EddieJayonCrypto

 29 Jul 25

tl;dr

Laos and Vietnam are enhancing bilateral ties through LamoPay, a mobile app enabling streamlined digital payments for tourists and SMEs, facilitating cross-border transactions and reducing costs. At a seminar, Laos introduced LaoApp, an instant messaging platform to be integrated with Vietnam's Vivi...

Laos and Vietnam are strengthening their bilateral relations through the launch of LamoPay, a mobile application designed for digital payments that aims to streamline transactions for tourists and small and medium enterprises (SMEs). Introduced at a seminar in Vietnam with representatives from both nations, the LamoPay e-wallet facilitates seamless cross-border payments, reducing reliance on costly traditional systems. Vietnamese Ambassador to Laos Nguyen Minh Tam emphasized the benefits for SMEs and tourists, highlighting cross-border e-commerce as a critical growth driver by removing geographical and cost obstacles.

Alongside LamoPay, the seminar featured Laos’ new instant messaging platform, LaoApp, and discussions about integrating it with Vietnam's Vivina Technologies to enhance e-commerce operations. The Vietnamese-Lao company AZ (VLCO) also unveiled plans to support SME cross-border transactions, signaling heightened cooperation in emerging digital technologies focused on e-commerce and logistics.

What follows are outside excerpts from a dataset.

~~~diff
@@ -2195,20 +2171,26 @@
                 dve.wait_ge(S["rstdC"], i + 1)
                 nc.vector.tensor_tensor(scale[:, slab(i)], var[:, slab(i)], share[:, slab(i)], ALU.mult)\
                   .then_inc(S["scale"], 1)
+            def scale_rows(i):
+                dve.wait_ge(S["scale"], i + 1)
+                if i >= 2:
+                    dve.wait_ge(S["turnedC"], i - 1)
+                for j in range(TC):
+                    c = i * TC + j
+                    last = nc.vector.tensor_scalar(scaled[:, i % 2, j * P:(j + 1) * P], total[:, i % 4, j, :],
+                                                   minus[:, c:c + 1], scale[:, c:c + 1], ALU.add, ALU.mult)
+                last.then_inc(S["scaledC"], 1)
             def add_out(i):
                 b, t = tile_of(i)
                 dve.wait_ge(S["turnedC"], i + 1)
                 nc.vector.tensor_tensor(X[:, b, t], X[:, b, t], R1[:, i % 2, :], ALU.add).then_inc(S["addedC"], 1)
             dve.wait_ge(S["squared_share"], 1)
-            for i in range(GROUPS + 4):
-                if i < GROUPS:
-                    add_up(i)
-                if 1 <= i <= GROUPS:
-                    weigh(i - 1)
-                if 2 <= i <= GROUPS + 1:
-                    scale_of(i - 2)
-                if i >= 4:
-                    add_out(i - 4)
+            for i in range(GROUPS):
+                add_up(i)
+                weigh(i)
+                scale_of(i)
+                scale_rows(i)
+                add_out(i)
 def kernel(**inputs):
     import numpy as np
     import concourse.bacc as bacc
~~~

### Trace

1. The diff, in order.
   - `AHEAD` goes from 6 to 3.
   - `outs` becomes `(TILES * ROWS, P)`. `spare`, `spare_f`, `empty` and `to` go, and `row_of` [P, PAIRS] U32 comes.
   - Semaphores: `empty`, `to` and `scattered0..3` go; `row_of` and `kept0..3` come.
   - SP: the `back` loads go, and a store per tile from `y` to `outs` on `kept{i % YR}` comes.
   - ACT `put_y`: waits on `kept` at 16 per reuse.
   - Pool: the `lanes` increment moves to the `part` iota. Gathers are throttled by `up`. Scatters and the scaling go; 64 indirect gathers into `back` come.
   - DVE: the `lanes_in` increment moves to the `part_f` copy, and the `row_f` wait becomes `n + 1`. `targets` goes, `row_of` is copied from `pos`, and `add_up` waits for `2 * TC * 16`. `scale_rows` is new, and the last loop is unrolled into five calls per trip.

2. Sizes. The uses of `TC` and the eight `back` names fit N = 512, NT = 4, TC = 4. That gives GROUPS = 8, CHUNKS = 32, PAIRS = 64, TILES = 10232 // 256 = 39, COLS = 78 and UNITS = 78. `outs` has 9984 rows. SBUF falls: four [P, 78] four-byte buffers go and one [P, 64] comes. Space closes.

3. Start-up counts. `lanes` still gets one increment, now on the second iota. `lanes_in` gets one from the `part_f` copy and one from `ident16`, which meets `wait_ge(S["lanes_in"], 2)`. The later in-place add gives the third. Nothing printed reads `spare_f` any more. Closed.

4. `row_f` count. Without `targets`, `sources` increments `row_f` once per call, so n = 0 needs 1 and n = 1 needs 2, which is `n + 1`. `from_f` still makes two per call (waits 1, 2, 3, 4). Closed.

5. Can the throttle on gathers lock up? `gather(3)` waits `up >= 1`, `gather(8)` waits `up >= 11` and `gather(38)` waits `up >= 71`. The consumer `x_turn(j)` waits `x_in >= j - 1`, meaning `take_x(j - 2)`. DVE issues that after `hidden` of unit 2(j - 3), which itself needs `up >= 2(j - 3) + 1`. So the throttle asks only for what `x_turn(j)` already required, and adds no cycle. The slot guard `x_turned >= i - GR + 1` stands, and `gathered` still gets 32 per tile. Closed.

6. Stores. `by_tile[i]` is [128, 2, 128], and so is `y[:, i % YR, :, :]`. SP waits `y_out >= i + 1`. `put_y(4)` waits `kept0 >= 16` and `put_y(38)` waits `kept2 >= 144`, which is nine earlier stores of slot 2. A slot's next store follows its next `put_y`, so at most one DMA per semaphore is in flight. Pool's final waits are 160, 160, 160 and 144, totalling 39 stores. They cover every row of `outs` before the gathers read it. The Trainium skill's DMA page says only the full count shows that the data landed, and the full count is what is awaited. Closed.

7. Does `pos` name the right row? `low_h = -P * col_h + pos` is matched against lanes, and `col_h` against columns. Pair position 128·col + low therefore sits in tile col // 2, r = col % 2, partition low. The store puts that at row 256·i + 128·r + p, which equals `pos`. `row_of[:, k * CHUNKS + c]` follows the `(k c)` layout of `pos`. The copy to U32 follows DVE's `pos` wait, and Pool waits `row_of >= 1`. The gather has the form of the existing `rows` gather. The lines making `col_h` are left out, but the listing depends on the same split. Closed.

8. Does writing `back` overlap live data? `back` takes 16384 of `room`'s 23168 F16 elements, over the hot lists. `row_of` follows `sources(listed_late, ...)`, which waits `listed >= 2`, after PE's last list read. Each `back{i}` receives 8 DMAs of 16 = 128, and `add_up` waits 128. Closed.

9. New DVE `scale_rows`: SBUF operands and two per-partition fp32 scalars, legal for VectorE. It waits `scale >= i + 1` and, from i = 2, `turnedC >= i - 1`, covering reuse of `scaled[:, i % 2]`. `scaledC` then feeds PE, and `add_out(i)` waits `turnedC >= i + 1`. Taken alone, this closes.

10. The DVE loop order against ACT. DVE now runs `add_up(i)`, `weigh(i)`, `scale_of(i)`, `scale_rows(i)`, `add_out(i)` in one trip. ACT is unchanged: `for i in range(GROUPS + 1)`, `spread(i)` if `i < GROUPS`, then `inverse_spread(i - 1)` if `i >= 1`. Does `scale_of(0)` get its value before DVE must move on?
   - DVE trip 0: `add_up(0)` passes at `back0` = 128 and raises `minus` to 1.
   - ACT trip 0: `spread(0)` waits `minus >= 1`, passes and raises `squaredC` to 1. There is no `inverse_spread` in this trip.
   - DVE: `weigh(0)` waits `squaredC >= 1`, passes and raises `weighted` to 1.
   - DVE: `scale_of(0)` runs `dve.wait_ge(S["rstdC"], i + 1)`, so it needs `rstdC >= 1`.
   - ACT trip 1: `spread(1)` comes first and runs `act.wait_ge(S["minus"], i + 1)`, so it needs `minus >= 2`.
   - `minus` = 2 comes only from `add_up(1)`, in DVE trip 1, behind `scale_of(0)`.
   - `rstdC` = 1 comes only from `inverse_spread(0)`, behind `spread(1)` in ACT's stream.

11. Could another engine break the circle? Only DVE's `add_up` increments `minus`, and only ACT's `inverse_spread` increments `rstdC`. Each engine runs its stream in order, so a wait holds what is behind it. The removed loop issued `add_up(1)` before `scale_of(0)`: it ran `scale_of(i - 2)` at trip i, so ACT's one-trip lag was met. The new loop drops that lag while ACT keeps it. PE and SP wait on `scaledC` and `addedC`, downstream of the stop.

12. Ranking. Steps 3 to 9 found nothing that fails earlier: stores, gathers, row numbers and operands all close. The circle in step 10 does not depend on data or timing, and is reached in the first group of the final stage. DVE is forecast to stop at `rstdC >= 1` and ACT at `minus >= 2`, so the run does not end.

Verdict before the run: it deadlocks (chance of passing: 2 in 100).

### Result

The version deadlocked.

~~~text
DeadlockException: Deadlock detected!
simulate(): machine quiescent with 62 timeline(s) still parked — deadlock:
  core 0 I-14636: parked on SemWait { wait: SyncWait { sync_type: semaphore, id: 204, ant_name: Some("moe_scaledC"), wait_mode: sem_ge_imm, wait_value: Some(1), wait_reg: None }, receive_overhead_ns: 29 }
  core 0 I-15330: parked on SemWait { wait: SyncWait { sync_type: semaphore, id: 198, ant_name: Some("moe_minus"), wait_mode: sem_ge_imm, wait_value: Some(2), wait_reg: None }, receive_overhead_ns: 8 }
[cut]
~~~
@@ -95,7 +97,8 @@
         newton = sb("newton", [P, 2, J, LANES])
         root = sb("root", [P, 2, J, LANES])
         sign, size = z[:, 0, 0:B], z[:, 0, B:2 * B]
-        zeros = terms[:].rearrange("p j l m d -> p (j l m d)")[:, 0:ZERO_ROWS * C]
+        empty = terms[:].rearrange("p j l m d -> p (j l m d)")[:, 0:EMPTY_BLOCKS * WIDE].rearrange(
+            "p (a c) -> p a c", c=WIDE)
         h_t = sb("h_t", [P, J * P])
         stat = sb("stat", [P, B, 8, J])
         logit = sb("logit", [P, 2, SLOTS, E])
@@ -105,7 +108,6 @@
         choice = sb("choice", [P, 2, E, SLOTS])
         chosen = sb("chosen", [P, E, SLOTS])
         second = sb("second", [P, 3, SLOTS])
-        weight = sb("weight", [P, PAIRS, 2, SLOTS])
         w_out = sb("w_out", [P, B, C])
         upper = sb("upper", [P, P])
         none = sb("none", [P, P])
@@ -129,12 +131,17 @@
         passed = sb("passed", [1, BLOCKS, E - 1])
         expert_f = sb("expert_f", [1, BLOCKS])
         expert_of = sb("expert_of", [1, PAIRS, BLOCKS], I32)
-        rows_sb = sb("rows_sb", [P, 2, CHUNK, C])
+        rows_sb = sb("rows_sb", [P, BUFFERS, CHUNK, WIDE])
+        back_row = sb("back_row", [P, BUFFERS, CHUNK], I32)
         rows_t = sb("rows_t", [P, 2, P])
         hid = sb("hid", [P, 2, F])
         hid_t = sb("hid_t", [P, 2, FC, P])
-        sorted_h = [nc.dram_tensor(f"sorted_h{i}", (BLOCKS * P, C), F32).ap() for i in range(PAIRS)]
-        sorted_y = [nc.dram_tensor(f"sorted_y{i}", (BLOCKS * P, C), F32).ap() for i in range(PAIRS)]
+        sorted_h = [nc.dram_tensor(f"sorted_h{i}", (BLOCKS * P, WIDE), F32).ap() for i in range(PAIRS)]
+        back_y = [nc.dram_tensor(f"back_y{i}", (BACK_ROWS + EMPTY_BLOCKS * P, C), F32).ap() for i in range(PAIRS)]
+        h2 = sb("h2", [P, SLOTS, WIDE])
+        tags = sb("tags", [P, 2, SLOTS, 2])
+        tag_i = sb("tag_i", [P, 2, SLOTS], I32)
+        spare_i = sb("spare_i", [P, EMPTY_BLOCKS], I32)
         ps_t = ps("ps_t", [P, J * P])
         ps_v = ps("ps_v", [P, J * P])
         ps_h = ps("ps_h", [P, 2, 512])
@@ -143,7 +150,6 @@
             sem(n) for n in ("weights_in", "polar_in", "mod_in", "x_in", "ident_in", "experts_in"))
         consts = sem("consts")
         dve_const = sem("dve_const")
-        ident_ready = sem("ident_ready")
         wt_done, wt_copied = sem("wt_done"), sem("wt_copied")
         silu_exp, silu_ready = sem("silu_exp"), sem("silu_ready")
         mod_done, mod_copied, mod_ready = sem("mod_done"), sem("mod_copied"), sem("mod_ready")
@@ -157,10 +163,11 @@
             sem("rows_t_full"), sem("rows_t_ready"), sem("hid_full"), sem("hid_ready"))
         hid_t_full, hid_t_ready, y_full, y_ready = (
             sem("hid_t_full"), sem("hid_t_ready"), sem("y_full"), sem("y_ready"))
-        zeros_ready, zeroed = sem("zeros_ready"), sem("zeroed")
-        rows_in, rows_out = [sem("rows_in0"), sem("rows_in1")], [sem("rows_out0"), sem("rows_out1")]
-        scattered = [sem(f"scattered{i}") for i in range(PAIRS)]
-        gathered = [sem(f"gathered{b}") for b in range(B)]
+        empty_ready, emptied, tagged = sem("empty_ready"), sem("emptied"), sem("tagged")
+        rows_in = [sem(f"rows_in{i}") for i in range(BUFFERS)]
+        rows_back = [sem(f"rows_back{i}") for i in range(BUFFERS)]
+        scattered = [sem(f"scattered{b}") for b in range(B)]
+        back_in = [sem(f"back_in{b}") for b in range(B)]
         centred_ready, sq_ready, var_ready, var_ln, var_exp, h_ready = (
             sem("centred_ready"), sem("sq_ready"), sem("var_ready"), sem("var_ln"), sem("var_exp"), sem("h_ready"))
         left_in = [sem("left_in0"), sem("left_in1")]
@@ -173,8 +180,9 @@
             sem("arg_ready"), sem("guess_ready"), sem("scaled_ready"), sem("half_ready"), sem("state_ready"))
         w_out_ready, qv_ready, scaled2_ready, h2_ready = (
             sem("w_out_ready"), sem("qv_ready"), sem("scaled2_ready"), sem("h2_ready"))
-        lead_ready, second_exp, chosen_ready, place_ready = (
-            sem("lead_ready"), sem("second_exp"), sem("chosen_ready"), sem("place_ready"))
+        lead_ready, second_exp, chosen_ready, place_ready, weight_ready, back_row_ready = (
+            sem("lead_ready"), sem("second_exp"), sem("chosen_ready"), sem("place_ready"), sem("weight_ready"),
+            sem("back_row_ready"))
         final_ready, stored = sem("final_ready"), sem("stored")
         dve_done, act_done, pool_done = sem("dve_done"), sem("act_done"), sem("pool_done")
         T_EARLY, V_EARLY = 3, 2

In embracing digitalization, both countries announced initiatives that include the launch of AI-powered e-commerce websites and progress toward central bank digital currencies (CBDCs) in Laos, aiming to boost financial inclusion. Vietnam is meanwhile developing an international financial center in Da Nang and has legalized digital assets, with blockchain technology finding expanded use beyond payments.

Meanwhile, digital payment adoption is accelerating at a remarkable pace in Malaysia, where consumer enthusiasm notably exceeds that in North America and Europe. A Mastercard survey reports that 99% of Malaysians intend to use digital wallets, QR code payments, and Tap to Pay features, with QR payments already at 64% adoption. This contrasts sharply with slower uptake in Western nations, while the overall Southeast Asian average sits at 53%. Analysts predict digital payments will outpace cash transactions in Malaysia by 2026, supported by the rise of AI-infused super applications reshaping consumer habits.

Despite this rapid embrace, security concerns remain high in Malaysia, where the majority of consumers worry about data breaches and prefer biometric payment methods for their enhanced protection. The government’s pro-digital initiatives, such as the Digital Asset Innovation Hub and regulatory explorations into tokenization, are crucial in facilitating this digital transformation and ensuring secure, innovative payment solutions continue to flourish across the region.